Arthur De Greef, qui a rejoint le circuit des pros, a beaucoup mûri en un an grâce, notamment, à l’apport d’un entraîneur qui lui convient très bien, Olivier Rochus.

Mohamed Safwat ne marquera probablement jamais l’histoire de l’ATP même s’il est le meilleur Egyptien au ranking. Il pourrait, en revanche, avoir lancé la saison sur dur d’un artiste belge.

Dans la nuit de lundi à mardi, Arthur De Greef, un terrien plus que convaincu, a signé à Doha sa première victoire sur le circuit ATP sur surface dure. Après une courte nuit, l’Ucclois est revenu sur sa journée historique qui en appelle d’autres.

"Je me sens un peu fatigué", raconte celui qui a bataillé durant 2h23 pour battre 6-7 (8), 7-5, 6-4 Mohamed Safwat. "J’ai quitté le kiné à 1h30 du matin. Je n’ai mal nulle part."

À l’autopsie, il est soulagé d’avoir écarté le modeste Egyptien dans ce qui avait tout d’un match-piège. En effet, le jeune novice partait avec l’étiquette de… favori. "Je m’étais demandé avant le match si le cadeau n’était pas empoisonné car il me mettait sous pression. Au final, j’ai sorti un bon match contre un gars qui était solide."

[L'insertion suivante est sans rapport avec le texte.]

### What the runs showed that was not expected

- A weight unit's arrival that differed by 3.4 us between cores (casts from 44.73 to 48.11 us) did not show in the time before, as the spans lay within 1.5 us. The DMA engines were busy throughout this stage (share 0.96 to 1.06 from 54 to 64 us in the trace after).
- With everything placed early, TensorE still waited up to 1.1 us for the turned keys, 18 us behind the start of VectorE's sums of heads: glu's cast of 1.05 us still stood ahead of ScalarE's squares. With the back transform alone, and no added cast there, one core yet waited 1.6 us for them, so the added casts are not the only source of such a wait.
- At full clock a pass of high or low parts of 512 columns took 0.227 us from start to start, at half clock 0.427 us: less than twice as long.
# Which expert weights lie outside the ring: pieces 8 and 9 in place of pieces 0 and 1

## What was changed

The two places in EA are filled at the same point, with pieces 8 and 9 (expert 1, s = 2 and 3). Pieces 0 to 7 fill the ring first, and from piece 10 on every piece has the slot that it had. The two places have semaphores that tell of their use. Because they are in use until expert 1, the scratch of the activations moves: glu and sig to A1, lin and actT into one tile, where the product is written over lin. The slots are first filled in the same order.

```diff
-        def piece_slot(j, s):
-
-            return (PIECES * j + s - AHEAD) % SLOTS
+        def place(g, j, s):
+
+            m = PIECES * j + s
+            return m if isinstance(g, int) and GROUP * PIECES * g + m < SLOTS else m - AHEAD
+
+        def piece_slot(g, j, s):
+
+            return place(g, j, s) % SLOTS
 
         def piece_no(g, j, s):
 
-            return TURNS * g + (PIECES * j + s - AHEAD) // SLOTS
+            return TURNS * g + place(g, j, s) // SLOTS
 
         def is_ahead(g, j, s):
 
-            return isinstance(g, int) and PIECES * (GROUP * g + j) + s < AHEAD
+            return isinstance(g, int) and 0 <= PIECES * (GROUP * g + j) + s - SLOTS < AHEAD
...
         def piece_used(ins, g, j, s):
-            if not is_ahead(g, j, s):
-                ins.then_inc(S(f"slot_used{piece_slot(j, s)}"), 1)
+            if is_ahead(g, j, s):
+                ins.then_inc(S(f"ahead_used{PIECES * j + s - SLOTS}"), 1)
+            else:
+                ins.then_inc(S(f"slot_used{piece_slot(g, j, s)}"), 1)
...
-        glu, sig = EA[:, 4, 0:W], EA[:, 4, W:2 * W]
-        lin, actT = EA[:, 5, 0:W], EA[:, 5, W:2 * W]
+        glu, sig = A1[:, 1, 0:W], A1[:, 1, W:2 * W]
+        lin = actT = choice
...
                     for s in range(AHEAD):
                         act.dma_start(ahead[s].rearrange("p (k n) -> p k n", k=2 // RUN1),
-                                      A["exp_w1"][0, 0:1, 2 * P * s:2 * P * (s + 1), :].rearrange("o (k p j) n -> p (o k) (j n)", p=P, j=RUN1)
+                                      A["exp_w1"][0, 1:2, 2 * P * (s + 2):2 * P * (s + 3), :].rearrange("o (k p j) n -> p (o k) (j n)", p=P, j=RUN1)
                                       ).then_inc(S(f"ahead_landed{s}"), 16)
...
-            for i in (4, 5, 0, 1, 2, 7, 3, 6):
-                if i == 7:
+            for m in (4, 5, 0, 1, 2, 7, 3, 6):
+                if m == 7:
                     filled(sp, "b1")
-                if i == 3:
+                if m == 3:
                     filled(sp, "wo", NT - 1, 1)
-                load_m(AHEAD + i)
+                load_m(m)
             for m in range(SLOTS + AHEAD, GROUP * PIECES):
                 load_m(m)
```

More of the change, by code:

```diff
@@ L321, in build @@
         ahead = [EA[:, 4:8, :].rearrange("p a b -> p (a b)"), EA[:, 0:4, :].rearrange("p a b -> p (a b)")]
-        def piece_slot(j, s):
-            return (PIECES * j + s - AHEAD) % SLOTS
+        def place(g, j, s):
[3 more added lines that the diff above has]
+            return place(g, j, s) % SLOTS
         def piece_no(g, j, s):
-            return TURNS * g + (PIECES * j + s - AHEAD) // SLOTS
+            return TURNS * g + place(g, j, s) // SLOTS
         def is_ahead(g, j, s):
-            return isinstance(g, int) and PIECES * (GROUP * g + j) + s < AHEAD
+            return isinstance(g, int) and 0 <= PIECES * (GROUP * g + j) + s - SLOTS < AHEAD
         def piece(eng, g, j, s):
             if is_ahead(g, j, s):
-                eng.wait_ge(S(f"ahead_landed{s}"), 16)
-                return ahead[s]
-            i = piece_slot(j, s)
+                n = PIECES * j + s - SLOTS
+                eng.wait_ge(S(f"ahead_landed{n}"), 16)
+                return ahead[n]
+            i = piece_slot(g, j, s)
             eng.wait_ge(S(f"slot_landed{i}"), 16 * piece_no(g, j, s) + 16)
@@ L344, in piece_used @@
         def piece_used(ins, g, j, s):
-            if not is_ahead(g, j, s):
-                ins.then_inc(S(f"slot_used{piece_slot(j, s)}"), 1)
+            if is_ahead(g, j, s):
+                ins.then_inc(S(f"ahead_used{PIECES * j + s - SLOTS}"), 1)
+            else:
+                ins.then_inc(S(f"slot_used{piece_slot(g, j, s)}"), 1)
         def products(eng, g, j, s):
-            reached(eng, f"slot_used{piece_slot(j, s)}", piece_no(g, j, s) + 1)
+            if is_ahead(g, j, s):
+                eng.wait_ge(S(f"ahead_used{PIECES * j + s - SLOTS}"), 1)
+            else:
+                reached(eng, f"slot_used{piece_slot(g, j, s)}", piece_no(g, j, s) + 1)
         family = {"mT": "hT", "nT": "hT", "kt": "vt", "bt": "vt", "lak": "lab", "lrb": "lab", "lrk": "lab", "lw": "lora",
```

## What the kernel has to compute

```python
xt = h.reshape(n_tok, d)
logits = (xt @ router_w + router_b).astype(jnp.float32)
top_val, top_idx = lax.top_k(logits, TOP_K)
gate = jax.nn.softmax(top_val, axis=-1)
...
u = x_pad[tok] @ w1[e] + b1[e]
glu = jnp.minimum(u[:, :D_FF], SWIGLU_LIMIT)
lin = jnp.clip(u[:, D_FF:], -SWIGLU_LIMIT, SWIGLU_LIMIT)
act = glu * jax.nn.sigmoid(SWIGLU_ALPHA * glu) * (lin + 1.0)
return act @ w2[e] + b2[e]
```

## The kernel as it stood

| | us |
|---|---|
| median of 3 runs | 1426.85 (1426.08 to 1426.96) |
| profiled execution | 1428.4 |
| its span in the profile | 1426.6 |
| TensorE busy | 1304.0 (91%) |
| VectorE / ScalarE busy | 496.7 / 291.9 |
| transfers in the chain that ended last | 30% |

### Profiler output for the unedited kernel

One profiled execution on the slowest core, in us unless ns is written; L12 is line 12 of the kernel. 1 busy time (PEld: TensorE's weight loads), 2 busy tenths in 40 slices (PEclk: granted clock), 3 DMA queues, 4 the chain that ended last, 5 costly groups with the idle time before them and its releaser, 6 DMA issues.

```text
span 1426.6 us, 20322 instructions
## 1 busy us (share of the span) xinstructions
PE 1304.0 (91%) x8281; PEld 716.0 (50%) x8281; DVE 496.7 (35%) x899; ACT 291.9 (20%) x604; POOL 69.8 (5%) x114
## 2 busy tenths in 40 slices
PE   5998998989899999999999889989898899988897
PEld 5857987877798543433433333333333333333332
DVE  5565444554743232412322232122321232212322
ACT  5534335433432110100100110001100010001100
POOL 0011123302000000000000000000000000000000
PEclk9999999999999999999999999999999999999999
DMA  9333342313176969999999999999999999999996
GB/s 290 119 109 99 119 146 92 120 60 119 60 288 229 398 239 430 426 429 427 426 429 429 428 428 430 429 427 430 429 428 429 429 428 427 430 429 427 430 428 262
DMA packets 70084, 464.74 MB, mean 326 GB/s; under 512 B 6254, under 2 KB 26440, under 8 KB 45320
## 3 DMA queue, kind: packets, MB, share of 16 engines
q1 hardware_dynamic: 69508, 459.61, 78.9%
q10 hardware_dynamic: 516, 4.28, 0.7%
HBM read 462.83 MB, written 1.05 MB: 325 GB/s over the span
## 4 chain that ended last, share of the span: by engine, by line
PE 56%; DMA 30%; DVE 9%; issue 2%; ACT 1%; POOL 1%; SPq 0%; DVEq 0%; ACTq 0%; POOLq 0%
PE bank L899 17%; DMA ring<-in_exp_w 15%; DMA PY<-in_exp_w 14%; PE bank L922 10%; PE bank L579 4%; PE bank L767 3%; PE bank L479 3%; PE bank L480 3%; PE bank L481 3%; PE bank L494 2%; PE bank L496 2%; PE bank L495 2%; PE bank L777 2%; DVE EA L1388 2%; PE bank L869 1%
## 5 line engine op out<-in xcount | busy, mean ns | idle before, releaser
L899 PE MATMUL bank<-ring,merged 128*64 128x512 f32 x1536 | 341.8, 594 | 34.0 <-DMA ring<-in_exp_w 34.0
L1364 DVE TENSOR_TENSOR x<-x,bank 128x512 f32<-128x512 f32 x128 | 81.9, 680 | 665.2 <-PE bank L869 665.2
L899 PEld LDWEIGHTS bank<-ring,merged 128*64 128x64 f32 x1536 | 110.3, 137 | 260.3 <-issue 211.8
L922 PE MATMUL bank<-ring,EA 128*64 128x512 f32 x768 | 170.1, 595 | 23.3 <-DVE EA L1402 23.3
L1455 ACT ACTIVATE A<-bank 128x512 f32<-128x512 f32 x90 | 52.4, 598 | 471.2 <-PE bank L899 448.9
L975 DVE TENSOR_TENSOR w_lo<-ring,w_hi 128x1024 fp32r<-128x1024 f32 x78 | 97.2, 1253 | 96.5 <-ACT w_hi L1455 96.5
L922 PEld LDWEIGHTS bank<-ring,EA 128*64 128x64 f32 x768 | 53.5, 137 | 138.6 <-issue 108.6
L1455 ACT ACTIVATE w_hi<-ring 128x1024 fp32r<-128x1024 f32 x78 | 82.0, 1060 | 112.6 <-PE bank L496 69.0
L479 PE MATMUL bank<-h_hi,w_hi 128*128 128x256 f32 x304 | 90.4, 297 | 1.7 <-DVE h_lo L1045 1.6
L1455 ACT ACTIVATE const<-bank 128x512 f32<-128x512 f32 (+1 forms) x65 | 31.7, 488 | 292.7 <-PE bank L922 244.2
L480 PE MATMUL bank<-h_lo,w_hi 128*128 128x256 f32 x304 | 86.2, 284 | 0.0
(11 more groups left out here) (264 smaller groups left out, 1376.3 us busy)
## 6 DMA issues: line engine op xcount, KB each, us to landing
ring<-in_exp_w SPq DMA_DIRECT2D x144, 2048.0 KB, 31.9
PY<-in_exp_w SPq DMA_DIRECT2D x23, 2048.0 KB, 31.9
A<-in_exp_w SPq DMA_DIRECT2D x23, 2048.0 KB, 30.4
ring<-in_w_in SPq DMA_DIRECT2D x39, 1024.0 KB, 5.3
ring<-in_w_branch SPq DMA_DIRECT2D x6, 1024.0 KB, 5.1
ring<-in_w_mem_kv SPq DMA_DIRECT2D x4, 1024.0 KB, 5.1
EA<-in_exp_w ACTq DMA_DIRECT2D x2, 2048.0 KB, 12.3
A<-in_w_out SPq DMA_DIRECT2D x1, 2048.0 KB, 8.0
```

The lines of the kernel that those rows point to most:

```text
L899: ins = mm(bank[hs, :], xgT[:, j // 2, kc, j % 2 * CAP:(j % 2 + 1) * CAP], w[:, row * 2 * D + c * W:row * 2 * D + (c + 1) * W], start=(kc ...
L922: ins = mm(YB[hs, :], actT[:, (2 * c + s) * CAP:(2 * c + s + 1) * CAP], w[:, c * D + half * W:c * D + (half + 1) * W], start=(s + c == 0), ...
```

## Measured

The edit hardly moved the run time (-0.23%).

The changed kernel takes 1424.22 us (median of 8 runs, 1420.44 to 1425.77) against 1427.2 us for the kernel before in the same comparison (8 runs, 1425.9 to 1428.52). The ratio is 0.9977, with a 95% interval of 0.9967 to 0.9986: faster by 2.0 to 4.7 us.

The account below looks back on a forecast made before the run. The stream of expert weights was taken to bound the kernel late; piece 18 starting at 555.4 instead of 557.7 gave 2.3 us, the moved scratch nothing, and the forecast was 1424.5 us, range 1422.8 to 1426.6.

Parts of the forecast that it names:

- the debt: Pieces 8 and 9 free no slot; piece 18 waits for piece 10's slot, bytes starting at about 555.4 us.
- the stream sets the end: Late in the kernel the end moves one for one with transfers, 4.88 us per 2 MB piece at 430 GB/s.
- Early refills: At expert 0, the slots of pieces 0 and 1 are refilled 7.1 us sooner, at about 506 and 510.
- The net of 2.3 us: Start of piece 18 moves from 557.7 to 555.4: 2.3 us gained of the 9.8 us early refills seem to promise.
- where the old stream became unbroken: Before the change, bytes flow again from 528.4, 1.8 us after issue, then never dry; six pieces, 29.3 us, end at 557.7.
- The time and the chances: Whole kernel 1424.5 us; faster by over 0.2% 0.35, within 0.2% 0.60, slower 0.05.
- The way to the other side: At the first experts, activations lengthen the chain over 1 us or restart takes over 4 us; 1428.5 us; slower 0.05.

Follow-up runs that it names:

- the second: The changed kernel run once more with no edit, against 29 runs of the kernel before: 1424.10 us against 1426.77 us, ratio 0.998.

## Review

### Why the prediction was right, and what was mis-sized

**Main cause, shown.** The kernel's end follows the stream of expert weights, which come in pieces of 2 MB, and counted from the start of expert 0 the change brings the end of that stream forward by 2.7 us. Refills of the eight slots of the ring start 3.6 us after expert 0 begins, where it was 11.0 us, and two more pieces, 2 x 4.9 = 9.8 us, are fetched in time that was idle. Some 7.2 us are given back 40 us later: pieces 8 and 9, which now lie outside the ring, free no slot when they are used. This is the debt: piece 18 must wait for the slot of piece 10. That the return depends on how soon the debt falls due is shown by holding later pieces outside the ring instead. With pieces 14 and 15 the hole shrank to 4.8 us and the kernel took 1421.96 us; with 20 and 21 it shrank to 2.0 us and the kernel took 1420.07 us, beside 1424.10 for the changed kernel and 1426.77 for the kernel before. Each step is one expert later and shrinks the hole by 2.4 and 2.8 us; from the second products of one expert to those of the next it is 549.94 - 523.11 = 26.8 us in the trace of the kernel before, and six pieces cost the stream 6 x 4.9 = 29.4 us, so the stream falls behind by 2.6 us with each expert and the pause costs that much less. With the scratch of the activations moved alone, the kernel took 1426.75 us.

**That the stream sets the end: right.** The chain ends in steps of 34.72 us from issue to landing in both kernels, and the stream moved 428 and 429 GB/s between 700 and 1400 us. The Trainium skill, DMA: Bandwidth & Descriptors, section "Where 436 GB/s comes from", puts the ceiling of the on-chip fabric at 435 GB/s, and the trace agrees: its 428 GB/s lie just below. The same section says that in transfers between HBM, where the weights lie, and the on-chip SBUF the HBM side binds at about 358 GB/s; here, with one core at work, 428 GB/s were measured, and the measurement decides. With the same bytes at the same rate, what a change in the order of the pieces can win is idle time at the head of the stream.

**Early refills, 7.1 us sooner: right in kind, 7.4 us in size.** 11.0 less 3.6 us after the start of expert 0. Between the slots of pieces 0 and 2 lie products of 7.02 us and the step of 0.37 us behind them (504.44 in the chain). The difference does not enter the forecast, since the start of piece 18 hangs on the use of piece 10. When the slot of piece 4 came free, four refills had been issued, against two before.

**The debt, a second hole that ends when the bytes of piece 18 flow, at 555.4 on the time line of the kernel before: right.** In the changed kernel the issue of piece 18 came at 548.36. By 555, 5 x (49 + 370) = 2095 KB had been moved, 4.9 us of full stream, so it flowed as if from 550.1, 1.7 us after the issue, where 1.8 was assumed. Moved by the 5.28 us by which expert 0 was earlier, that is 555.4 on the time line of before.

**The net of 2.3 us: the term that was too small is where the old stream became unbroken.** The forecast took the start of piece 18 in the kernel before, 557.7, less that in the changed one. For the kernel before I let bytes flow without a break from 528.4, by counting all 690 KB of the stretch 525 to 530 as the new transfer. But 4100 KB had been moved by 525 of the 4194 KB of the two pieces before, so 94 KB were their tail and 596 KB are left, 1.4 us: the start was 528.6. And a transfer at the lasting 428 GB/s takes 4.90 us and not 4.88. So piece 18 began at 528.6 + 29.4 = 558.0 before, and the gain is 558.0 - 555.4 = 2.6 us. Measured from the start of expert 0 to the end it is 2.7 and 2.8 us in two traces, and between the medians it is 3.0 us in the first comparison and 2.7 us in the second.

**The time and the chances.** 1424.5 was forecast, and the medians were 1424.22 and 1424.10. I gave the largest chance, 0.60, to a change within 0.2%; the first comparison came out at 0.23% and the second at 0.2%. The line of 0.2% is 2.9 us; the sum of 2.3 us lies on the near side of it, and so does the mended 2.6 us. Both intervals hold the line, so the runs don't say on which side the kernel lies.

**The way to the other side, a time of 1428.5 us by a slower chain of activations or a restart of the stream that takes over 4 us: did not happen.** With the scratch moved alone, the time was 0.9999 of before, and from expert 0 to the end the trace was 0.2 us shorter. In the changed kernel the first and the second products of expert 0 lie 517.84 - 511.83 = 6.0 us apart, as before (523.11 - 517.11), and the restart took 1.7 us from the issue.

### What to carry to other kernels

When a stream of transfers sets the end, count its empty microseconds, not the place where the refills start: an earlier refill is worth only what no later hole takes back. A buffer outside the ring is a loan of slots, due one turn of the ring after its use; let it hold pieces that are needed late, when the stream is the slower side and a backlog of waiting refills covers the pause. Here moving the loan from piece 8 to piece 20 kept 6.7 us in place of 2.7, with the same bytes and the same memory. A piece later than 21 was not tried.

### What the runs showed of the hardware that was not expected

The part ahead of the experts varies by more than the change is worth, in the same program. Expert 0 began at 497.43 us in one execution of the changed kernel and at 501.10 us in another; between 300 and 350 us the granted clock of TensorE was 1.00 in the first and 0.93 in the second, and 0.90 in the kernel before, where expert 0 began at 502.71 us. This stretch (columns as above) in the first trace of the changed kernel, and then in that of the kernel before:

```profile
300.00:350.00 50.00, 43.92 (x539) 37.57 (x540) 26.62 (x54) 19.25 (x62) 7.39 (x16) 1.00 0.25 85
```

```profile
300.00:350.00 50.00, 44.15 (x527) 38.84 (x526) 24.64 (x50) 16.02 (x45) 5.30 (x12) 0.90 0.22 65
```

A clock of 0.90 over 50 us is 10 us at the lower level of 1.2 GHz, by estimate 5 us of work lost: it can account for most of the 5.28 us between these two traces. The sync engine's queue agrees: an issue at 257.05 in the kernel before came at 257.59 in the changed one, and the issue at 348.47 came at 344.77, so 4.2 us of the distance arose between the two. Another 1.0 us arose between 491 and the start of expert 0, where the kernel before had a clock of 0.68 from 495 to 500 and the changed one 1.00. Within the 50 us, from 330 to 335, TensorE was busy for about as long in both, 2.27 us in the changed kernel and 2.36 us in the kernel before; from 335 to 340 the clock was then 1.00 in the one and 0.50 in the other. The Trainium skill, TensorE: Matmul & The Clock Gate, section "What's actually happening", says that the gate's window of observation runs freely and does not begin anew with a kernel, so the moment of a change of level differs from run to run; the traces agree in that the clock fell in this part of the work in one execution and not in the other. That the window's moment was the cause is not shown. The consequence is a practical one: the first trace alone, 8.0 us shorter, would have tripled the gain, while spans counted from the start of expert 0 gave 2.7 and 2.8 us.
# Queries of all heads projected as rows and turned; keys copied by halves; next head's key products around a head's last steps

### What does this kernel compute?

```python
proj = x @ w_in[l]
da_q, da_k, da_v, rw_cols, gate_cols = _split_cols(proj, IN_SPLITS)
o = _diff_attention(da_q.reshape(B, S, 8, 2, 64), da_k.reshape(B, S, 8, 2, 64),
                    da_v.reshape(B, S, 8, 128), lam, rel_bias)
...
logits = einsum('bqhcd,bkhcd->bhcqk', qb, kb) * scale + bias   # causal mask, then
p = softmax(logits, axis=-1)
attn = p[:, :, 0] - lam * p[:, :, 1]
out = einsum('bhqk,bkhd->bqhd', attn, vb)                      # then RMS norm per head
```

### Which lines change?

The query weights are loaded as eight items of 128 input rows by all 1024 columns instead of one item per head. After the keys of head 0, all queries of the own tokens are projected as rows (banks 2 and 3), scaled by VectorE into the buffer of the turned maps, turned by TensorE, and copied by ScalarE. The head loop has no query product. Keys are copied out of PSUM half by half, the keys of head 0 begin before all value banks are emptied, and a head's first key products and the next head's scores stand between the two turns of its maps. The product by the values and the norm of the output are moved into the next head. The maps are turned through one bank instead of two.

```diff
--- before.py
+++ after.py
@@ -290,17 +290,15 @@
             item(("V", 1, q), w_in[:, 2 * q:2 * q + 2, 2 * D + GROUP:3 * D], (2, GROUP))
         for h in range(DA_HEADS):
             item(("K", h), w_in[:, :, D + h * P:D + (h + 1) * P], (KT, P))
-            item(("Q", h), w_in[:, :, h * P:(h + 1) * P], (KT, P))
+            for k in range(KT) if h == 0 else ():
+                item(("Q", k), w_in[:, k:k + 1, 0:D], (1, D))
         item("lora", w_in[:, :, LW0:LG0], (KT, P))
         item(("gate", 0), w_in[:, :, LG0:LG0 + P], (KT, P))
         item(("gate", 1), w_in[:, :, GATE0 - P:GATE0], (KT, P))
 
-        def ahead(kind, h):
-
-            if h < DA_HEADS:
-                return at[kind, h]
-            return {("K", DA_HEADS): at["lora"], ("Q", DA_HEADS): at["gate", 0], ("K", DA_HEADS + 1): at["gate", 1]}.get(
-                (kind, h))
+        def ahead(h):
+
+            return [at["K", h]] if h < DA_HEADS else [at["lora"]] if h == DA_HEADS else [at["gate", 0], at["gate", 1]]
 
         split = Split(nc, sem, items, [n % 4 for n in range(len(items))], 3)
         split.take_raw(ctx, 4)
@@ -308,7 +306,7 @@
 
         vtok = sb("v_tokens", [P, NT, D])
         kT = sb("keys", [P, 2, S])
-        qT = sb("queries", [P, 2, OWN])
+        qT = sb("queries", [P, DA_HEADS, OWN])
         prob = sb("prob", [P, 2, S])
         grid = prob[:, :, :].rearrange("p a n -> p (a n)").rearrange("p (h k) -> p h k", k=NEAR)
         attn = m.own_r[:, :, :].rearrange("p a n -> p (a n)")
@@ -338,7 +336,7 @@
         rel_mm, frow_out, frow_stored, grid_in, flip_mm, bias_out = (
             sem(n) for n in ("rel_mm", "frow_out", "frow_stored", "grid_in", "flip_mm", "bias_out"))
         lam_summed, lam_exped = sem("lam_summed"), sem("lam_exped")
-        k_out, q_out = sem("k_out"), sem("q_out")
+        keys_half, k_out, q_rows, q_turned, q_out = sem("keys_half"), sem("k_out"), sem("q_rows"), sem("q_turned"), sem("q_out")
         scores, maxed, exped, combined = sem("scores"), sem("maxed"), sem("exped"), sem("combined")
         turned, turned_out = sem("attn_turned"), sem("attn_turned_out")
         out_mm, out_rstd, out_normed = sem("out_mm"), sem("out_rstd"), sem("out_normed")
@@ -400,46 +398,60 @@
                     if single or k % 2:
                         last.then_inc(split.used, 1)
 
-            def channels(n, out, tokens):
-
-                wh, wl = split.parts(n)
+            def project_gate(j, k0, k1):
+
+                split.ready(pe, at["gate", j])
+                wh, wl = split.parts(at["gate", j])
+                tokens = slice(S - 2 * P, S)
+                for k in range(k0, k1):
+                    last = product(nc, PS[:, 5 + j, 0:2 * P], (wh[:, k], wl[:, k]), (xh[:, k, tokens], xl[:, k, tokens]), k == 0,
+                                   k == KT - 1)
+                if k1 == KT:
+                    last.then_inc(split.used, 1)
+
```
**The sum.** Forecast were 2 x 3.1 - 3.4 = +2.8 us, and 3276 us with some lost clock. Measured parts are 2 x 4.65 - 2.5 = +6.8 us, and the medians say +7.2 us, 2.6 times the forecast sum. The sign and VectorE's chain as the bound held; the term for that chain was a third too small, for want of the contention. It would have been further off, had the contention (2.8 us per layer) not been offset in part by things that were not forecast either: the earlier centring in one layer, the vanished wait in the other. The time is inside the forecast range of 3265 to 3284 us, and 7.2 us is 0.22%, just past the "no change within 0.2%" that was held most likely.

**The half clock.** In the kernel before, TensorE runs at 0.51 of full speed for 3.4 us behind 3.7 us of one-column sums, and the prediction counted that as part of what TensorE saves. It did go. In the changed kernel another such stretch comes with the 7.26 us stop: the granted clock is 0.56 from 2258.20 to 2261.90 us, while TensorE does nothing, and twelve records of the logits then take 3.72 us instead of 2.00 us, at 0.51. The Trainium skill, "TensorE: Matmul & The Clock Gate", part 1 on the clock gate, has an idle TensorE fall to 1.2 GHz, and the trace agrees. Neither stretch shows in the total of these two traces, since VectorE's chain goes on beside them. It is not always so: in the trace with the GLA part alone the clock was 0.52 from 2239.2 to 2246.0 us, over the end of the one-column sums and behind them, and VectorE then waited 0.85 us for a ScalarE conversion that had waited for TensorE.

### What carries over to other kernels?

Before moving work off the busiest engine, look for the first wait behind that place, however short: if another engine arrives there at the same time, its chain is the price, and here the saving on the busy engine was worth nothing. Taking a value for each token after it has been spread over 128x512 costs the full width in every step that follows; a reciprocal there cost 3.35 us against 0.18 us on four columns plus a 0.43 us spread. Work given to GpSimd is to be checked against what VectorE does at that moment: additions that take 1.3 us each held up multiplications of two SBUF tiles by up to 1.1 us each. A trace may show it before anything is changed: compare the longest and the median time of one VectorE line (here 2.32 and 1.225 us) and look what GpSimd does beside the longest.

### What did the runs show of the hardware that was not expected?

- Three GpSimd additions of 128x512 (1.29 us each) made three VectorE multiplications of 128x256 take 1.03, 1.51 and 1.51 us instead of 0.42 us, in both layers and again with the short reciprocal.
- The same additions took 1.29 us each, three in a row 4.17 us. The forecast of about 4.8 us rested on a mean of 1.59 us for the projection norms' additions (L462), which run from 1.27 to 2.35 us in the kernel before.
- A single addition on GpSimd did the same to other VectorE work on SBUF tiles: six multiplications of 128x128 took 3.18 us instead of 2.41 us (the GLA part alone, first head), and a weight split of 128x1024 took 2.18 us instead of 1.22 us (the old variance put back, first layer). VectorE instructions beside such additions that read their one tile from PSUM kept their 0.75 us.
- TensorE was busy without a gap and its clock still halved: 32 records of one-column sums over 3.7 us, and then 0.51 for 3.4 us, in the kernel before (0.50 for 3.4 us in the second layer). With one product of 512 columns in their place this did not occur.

Il a aussi puisé dans ses réserves mentales pour maintenir le bon cap. Après avoir fait la course en tête durant toute la première manche, il l’a laissé filer. "J’ai pris un coup sur la tête. Je ne méritais vraiment pas de le perdre. Dans un même temps, j’ai eu un brin de chance à 2-2 0-40 dans le 2e set. J’ai sorti 5 grosses premières pour éviter le break. Sur l’ensemble du match, Safwat a joué bien mieux que son classement."

Le protégé d’Olivier Rochus veut franchir une étape en 2017. L’ATP 250 de Doha n’est que la première étape d’une nouvelle phase de sa carrière.

"J’ai défini avec Oli un programme ambitieux. Je veux vivre une saison complète sur le circuit ATP. Je jouerai encore quelques challengers, mais je vise surtout les ATP. En 2016, je voulais me rapprocher du Top 100 . En 2017, je veux affronter chaque semaine le Top 100. Je n’en ai pas peur. Lors de mon premier match à Doha, j’avais un niveau de jeu qui m’aurait permis de jouer contre un Top 60 ou 70."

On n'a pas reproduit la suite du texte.